Le passage brutal en distanciel d’une grande partie de l’activité, conduisant à faire travailler les collègues presque exclusivement sur leurs matériels privés est venu confirmer la pertinence de la revendication de la FSU qu’une prime d’équipement soit versée à tous les personnels ne bénéficiant de matériels professionnels en dotation.

Ce mardi, le ministère a dévoilé les principes envisagés pour l’éducation nationale pour le versement de la prime exceptionnelle pour les personnels soumis à des sujétions exceptionnelles pour assurer la continuité des services publics dans le cadre de l’état d’urgence sanitaire.
La raison du versement de cette prime induit de la confusion entre la prise en compte de la situation des personnels qui se sont rendus physiquement dans les établissements pour assurer la continuité du service public et accueillir les enfants des personnels soignants, et le surcroit de travail engendré par la crise et le télétravail pour tous les personnels.

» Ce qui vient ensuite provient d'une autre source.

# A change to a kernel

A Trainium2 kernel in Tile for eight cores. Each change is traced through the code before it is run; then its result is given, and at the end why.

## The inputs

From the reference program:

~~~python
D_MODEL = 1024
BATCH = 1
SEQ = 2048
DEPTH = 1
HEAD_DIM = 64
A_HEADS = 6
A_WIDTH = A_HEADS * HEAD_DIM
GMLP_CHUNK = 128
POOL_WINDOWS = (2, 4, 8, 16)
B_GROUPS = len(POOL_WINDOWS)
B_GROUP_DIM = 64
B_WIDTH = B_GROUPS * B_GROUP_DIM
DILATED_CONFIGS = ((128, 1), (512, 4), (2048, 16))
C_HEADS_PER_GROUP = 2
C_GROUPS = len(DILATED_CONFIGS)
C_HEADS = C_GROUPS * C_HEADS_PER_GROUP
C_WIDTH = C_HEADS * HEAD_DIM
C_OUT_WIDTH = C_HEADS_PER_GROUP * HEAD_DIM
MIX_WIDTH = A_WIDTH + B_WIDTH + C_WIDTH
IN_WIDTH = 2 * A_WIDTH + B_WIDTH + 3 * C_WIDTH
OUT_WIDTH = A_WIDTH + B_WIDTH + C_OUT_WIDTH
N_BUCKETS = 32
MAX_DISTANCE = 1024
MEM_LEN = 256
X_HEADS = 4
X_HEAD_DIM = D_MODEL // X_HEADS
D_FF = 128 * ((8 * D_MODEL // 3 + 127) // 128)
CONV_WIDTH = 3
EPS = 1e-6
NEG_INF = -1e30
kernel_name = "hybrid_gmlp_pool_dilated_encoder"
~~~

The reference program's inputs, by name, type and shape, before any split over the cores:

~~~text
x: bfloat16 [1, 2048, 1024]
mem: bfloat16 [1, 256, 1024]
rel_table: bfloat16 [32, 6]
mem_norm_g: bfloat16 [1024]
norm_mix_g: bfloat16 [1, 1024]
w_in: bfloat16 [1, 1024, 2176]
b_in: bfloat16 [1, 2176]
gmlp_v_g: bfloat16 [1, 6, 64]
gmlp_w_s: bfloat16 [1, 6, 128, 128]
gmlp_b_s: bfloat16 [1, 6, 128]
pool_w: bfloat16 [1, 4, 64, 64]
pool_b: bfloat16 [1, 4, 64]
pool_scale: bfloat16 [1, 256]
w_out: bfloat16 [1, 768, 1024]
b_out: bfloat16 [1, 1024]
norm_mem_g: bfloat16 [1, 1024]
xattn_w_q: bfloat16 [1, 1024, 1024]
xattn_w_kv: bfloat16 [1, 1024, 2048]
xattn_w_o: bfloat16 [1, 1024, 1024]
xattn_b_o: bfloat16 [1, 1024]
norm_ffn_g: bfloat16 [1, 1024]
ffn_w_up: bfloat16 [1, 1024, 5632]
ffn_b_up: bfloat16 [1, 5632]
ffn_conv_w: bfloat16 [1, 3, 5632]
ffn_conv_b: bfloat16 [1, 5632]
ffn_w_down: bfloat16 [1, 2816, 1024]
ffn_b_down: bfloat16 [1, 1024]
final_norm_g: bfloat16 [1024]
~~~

La FSU souligne que la construction réglementaire de cette prime est très mal pensée et aboutit à des logiques de division.
La FSU revendique que tous les personnels soient éligibles à cette prime.

Qu’ils aient été en présentiel, en télétravail ou en situation de travail empêché durant le confinement, toutes et tous ont eu ou vont avoir un surcroît de travail et d’investissement.
Les personnels enseignants ont assuré la continuité pédagogique.
Les personnels administratifs et techniques ont permis de réunir toutes les conditions de la continuité de l’activité et rattrapent déjà le travail qui n’a pu être fait, notamment pour préparer la rentrée.
Les personnels sociaux et de santé ont réalisé leurs missions auprès des élèves et personnels dans des conditions difficiles et sont maintenant mobilisés de plus pour leur accueil post-confinement.
Tou.te.s l’ont fait par attachement aux valeurs de la fonction publique, fonction publique qu’il s’agit de renforcer et pour laquelle il faut ouvrir rapidement le dossier des rémunérations.
Pour les personnels qui ont été présent.e.s dans les services et établissements durant le confinement, l’exposition au virus alors même que les conditions sanitaires en l’absence de protocole étaient plus qu’hasardeuses, la FSU demande à ce que leur surcroît de travail soit rémunéré en conséquence.

La FSU réfute toute approche indemnitaire qui diviserait les personnels.
Au contraire, l’heure est à assurer la cohésion des collectifs de travail et des équipes pédagogiques.

La FSU rappelle la nécessité de rouvrir rapidement des discussions sur la revalorisation des carrières et de rémunérations, la requalification des emplois, l’amélioration des taux de promotion.
La reconnaissance de l’investissement des personnels qui fait tous les jours le service public d’éducation passe par des mesures indiciaires pérennes bien davantage que par des indemnités exceptionnelles.